Cookies served through third party services
User email campaigns
Third-party email services like MailChimp automatically place single pixel gifs, also known as web beacons, in every email sent by our Mailchimp for our newsletter content. These are tiny graphic files that contain unique identifiers that enable us and our users to recognize when their subscribers have opened an email or clicked certain links. These technologies record each subscribers email address, IP address, date, and time associated with each open and click for a campaign. We use this data to create reports for our marketing team to learn about how an email campaign performed and what actions subscribers took.

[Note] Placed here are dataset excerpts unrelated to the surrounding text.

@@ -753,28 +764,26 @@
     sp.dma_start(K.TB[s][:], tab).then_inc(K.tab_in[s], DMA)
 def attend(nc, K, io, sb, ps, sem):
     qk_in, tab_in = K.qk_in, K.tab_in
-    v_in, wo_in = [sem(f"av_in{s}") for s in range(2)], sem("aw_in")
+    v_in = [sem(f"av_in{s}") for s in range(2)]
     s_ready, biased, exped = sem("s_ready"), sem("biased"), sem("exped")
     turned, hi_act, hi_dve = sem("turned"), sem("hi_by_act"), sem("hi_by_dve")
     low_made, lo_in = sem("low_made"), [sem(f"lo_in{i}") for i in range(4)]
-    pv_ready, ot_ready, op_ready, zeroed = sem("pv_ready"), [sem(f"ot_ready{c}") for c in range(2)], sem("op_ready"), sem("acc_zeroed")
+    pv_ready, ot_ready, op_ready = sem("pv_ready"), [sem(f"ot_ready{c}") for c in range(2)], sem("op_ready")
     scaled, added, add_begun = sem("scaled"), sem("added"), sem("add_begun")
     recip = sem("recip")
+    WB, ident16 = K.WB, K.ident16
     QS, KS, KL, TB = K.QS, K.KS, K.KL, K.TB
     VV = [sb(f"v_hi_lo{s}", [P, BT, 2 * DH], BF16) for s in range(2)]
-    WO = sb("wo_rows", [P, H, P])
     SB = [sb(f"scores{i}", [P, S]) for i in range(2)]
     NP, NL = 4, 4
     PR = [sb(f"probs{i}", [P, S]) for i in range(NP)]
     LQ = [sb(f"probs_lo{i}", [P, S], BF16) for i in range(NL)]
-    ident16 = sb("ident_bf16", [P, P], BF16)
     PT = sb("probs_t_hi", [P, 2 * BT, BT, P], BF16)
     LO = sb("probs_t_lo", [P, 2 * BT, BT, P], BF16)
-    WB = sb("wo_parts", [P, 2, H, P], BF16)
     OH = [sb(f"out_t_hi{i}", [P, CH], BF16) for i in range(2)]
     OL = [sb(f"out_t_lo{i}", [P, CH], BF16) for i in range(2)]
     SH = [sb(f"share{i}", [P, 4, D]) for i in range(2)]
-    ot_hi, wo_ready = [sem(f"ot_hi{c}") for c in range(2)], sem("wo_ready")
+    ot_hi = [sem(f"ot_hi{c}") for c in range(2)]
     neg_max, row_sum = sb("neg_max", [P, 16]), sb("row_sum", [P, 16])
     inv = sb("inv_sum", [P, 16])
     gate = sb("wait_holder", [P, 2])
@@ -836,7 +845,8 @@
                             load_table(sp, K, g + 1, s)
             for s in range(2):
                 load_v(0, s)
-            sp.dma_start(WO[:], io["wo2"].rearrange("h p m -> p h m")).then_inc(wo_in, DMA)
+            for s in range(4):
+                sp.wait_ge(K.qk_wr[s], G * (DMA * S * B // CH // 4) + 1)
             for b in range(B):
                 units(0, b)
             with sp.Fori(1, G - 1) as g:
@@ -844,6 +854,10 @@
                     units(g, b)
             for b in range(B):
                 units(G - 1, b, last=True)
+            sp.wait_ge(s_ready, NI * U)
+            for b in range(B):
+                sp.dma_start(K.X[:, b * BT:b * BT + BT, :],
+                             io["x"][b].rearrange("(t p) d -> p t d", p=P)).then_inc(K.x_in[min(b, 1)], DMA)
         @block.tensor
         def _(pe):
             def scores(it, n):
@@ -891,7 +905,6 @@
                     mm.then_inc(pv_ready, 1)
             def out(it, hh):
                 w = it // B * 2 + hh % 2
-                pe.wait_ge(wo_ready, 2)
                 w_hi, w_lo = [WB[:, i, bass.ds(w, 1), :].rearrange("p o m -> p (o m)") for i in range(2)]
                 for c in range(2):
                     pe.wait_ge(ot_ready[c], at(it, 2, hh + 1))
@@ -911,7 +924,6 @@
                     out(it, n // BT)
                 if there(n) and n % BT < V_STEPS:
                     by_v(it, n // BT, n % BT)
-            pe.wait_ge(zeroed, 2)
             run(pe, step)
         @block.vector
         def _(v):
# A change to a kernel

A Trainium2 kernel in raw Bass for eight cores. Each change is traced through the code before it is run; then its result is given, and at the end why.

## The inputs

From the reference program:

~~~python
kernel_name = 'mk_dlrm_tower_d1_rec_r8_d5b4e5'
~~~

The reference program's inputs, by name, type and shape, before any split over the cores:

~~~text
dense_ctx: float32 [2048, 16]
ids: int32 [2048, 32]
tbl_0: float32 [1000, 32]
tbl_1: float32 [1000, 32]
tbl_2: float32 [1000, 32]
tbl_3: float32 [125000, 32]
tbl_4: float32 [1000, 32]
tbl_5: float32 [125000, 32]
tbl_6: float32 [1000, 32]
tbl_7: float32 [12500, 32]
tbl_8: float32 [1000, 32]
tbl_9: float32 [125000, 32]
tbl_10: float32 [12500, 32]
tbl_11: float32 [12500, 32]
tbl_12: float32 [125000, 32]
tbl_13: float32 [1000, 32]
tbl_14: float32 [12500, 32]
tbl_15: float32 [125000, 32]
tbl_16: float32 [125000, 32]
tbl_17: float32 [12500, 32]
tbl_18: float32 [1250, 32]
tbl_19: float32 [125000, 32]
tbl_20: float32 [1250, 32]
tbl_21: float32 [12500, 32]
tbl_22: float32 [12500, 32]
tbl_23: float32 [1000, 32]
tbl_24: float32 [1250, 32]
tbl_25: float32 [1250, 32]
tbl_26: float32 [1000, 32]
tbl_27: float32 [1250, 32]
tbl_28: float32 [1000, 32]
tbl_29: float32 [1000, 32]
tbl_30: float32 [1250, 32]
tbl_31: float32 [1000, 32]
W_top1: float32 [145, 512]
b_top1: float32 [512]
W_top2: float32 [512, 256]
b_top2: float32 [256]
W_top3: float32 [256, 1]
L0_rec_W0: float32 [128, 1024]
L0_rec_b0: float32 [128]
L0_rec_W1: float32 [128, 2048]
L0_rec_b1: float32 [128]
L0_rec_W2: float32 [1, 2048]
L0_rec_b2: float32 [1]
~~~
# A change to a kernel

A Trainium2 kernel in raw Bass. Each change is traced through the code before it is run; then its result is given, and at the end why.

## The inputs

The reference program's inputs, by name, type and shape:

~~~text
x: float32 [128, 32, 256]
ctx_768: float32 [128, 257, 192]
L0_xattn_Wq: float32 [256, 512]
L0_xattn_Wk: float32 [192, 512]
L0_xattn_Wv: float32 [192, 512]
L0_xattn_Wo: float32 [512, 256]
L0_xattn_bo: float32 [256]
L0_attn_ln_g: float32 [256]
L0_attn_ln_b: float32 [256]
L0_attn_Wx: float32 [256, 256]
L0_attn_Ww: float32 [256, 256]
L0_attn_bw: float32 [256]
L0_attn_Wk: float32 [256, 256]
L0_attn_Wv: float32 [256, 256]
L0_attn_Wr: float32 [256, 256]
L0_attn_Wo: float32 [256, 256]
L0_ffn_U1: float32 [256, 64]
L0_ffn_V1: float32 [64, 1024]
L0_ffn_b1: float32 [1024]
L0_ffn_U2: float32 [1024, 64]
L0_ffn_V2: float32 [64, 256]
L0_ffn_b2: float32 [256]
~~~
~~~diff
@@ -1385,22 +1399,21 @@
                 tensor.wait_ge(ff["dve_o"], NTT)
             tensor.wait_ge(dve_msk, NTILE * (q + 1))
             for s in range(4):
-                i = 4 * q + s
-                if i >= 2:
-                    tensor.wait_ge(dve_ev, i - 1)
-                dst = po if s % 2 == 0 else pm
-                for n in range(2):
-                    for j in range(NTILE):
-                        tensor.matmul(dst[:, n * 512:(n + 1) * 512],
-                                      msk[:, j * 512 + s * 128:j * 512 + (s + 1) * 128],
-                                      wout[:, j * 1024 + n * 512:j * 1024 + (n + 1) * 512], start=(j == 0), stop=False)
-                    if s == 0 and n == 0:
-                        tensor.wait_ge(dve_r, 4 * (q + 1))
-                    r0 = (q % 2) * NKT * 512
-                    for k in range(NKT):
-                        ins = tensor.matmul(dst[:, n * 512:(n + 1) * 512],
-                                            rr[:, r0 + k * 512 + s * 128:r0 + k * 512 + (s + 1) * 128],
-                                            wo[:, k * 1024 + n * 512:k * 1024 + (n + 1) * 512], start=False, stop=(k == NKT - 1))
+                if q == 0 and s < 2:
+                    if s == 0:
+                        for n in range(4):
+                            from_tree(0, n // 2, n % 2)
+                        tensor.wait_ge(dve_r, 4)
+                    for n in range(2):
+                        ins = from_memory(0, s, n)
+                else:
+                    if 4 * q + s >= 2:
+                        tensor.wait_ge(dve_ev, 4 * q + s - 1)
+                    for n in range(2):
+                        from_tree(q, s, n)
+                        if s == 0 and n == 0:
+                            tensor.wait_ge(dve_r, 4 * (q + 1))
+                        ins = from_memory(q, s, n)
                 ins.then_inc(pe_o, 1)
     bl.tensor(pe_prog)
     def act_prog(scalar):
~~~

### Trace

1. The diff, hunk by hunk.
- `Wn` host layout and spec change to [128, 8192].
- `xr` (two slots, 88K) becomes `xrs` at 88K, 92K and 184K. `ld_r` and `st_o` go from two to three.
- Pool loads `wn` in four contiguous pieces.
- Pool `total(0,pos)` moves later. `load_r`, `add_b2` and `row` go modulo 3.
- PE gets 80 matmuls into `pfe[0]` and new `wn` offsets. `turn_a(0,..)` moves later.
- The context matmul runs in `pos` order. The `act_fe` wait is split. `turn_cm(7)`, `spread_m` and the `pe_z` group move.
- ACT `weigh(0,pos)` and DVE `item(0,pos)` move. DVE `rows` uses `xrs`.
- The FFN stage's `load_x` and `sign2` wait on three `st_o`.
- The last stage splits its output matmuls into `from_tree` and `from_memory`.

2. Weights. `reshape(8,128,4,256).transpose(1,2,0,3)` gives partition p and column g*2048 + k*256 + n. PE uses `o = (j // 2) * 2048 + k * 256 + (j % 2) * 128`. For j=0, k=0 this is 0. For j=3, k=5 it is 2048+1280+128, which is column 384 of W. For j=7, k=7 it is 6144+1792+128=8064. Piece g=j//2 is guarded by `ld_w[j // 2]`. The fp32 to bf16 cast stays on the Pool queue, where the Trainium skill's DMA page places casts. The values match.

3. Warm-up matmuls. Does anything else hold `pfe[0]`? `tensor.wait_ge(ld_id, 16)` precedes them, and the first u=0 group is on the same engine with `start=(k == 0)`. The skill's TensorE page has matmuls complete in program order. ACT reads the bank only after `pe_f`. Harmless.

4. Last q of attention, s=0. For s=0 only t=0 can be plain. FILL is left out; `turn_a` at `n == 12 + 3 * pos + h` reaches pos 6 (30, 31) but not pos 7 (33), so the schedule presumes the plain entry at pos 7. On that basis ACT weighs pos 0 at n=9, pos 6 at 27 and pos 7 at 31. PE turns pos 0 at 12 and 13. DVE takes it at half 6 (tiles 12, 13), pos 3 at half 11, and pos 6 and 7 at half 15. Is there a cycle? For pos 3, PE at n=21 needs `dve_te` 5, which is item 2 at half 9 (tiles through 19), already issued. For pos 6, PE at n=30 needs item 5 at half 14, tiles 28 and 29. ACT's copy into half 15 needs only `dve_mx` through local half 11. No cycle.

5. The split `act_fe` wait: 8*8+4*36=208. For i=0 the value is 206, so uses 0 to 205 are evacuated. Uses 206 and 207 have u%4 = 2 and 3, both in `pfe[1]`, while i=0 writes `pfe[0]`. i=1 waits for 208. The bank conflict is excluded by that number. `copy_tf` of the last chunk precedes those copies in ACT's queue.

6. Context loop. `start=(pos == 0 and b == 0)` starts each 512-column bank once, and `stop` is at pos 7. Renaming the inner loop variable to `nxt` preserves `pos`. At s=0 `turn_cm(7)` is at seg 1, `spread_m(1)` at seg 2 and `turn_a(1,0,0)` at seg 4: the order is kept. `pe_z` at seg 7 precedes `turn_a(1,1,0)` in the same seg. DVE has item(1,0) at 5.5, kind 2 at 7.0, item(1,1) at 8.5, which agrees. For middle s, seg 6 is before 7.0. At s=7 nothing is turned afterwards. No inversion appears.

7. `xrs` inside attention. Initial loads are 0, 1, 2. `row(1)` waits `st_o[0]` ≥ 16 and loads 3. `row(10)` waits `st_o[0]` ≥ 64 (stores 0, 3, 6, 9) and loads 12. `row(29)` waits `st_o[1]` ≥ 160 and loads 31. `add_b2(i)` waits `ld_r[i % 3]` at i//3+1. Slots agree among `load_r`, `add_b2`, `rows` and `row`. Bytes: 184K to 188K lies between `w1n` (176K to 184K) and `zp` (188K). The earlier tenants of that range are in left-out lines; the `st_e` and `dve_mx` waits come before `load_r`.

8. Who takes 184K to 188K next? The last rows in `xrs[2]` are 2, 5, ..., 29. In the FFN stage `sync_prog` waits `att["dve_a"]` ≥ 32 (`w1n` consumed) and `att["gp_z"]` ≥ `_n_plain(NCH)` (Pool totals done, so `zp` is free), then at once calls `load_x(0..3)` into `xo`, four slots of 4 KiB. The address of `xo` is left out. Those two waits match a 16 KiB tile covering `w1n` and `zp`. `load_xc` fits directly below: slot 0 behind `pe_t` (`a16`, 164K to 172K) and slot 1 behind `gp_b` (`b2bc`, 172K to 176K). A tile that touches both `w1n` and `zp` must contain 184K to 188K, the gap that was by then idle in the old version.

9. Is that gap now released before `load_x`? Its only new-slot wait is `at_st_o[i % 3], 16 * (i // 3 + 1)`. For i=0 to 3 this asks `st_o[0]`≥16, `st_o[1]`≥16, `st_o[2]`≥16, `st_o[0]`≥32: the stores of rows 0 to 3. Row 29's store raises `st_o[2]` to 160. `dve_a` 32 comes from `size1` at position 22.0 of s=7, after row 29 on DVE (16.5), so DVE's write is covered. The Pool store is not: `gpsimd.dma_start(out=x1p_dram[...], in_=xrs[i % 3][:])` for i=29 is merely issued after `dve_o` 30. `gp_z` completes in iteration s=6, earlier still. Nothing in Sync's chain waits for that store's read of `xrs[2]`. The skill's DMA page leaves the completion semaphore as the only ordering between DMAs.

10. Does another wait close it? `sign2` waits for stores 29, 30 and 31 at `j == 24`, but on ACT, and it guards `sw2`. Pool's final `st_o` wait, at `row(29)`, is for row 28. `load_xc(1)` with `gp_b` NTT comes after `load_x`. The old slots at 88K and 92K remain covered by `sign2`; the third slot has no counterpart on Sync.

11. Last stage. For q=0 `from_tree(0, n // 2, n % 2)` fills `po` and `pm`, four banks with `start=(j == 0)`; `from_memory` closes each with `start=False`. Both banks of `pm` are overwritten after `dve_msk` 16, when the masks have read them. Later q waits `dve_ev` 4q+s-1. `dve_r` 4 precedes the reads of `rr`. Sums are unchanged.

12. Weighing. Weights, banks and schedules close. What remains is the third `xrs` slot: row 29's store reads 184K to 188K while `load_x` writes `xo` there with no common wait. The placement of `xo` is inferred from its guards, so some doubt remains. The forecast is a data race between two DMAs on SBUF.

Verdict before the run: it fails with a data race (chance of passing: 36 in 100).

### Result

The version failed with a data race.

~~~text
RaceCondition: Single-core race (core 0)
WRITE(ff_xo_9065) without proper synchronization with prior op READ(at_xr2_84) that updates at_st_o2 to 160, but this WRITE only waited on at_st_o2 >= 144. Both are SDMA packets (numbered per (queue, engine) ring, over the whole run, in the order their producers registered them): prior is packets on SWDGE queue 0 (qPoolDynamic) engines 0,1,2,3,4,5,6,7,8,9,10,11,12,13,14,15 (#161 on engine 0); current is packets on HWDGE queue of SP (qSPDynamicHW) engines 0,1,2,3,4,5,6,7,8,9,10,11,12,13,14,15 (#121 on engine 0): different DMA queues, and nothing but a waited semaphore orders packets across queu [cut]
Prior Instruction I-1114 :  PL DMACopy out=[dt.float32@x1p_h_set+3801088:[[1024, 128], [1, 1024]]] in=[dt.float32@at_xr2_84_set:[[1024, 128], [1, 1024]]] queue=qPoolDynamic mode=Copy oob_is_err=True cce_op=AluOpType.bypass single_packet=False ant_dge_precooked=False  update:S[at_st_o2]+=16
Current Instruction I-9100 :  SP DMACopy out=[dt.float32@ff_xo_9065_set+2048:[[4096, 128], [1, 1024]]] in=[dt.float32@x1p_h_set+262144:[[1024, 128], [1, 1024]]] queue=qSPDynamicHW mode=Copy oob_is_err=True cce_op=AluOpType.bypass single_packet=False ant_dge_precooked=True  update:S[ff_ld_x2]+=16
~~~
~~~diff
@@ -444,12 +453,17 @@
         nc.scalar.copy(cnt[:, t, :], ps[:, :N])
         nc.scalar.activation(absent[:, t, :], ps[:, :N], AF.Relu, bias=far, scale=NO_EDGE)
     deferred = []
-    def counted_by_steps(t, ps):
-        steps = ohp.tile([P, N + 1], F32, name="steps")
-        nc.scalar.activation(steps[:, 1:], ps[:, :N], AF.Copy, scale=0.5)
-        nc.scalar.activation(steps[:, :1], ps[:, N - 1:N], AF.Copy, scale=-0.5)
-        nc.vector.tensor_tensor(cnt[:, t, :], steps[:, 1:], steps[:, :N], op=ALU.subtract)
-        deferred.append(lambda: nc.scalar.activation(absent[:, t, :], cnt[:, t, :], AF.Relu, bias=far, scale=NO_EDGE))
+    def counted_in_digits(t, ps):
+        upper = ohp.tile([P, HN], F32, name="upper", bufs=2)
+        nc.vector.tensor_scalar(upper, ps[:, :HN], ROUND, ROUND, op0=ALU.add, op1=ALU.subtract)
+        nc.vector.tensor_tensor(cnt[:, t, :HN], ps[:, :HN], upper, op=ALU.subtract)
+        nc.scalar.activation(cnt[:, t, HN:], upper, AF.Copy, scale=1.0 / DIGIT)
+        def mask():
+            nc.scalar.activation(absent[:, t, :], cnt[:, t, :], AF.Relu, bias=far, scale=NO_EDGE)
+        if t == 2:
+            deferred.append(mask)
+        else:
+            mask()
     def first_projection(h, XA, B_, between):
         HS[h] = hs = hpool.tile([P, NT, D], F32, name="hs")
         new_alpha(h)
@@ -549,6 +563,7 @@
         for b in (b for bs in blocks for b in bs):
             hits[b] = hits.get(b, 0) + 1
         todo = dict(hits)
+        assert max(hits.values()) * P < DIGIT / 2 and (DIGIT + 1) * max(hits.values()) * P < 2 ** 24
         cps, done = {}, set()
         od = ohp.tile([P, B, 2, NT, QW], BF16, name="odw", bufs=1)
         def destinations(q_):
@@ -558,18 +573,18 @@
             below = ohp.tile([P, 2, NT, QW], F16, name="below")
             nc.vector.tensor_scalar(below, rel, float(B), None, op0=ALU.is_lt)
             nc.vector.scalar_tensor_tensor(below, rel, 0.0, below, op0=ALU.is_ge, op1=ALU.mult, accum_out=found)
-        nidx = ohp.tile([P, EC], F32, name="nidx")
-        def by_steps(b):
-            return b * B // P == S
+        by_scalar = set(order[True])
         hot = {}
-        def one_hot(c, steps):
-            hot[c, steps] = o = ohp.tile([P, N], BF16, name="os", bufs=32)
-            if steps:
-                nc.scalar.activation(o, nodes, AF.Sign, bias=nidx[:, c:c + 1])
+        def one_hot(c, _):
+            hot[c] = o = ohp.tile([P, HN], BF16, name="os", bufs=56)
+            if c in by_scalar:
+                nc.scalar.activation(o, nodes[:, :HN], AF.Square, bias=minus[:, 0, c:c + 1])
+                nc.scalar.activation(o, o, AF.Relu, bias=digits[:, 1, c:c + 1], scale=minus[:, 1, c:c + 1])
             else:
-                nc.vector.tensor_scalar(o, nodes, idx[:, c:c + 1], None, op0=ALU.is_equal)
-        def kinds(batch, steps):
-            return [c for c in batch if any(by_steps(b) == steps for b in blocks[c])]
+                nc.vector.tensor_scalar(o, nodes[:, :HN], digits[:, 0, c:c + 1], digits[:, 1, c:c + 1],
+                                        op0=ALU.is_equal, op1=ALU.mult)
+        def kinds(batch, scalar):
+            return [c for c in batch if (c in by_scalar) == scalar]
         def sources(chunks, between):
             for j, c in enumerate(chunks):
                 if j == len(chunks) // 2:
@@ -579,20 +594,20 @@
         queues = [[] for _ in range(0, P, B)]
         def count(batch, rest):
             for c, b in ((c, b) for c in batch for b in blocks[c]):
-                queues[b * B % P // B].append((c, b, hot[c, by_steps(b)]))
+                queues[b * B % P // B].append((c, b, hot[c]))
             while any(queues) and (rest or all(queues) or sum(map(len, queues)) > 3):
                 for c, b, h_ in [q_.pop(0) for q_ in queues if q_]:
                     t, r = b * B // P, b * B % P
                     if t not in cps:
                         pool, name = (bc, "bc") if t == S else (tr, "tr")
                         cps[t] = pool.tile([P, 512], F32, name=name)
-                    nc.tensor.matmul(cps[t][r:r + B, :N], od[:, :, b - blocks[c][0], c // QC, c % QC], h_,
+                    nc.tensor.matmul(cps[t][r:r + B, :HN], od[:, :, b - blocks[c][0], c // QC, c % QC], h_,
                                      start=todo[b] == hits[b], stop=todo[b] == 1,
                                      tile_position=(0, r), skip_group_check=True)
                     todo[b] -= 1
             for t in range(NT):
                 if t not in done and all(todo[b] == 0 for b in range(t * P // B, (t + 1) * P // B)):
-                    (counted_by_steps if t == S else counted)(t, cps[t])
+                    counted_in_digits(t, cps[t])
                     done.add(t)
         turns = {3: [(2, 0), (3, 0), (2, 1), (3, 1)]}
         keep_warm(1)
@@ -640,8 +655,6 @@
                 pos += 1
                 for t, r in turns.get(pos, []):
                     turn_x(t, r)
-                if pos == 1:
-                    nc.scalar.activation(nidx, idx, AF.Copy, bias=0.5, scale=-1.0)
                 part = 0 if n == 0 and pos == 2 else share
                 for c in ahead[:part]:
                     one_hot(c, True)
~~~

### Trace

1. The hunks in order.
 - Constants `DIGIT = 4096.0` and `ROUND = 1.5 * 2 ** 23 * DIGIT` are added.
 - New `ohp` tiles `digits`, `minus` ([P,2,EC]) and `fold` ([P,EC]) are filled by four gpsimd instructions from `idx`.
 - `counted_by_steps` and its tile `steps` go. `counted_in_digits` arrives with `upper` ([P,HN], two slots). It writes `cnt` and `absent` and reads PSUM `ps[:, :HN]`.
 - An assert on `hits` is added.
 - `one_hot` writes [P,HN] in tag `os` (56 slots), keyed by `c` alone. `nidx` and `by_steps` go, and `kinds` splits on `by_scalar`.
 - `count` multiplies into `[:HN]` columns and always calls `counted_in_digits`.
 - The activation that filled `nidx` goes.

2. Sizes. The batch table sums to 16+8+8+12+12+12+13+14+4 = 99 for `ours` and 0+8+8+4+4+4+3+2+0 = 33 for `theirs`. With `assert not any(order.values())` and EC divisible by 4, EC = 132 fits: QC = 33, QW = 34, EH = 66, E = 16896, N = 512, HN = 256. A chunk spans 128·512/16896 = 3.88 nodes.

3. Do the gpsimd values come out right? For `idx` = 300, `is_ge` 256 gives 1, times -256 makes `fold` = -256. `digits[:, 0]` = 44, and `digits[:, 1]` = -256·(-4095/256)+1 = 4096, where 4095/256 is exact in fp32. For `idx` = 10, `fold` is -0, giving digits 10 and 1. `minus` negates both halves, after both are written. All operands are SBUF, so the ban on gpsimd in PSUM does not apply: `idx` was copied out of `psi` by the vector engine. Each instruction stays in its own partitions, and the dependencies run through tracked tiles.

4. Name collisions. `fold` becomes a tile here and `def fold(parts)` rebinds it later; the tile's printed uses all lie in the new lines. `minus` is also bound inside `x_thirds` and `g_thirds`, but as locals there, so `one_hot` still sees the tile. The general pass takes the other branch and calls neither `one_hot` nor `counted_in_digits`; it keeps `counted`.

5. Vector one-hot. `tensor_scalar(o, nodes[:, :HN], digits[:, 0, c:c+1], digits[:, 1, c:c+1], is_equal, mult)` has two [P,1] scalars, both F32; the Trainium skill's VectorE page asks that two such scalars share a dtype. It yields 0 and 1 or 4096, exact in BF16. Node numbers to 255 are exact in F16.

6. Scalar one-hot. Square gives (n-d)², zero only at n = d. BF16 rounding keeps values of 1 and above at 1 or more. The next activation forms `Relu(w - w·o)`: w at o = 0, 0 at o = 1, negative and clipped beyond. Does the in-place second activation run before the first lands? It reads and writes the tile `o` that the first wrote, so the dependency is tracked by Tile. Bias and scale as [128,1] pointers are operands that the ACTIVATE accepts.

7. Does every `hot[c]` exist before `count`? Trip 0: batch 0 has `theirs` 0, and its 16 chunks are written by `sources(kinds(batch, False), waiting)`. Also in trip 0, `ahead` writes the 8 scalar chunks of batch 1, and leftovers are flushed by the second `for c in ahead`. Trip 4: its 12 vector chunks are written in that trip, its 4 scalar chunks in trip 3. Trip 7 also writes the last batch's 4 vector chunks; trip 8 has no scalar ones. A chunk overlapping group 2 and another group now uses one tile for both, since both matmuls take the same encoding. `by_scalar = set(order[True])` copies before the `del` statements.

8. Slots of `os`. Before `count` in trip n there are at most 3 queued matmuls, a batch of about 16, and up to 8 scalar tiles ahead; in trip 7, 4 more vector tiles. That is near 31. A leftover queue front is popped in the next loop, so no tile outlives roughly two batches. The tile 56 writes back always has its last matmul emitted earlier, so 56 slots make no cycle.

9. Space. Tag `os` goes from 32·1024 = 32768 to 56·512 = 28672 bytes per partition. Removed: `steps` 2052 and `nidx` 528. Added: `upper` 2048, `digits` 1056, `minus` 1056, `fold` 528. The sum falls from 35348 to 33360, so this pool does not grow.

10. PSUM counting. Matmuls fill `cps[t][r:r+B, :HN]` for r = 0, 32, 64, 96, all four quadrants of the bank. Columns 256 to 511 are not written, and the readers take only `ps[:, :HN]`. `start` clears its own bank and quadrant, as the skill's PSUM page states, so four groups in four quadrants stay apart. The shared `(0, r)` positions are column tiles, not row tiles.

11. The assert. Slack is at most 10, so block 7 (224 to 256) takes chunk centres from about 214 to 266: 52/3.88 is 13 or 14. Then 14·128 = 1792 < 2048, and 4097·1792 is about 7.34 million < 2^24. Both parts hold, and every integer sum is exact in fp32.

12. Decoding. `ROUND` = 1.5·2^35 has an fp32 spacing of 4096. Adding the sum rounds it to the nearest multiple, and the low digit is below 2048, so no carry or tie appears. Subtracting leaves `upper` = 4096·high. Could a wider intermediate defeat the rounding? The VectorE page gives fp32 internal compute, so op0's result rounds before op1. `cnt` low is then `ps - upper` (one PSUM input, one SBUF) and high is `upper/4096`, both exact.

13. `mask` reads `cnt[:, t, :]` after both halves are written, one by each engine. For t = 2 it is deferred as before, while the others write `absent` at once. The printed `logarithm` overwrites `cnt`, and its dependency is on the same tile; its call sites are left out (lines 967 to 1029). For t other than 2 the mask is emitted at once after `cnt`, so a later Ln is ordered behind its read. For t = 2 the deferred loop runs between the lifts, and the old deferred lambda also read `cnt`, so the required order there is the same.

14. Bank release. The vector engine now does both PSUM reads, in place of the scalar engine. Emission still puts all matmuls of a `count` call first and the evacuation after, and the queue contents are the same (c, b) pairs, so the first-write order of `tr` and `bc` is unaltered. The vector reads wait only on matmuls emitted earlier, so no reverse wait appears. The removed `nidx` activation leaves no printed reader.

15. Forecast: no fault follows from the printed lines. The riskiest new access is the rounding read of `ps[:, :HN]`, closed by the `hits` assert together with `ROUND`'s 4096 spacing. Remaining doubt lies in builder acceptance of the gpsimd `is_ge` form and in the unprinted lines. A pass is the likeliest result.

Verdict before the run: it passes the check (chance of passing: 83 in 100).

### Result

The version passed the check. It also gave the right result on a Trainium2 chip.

Google remarketing ads: Our Google remarketing ads feature (also known as web retargeting ads) allows our marketing team to create and manage advertisements on the Google Display Network. If we choose to use this feature, MailChimp installs a Google tracking pixel on our Site through the Snippet. The Snippet also allows our Site to set a MailChimp cookie that will recognize Site visitors via ads placed with the Google remarketing ads feature. These technologies facilitate the placement of advertising campaigns on the Google Display Network and enable MailChimp to provide reporting to our users about the performance of these advertising campaigns. To refuse these cookies, please follow the instructions below under the heading "How can I control cookies?" Alternatively, please click on the relevant opt-out link here: https://www.google.com/settings/ads/plugin
Product retargeting emails: MailChimp product retargeting emails feature allows Xceed to promote new items or best sellers to our subscribers. When a subscriber clicks a link within a product retargeting email, our Site drops a MailChimp cookie on that subscriber's device that is placed through the Snippet. This cookie allows MailChimp to track attribution rates and browser activity and provide reporting to our marketing team regarding the success of our product retargeting emails.
Controlling your Cookies
Disabling Most Interest Based Advertising: Most advertising networks offer you a way to opt out of Interest Based Advertising. If you would like to find out more information, please visit http://www.aboutads.info/choices/ or http://www.youronlinechoices.com
Mobile Advertising: You can opt out of having your mobile advertising identifiers used for certain types of Interest Based Advertising, including those performed by us, by accessing the settings in your Apple or Android mobile device and following the most recent published instructions. If you opt out, we will remove all data about you and no further data collection or tracking will occur. The random ID we (or our third-party partners) had previously assigned to you will also be removed. This means that if at a later stage, you decide to opt-in, we will not be able to continue and track you using the same ID as before, and you will for all practical purposes be a new user to our system.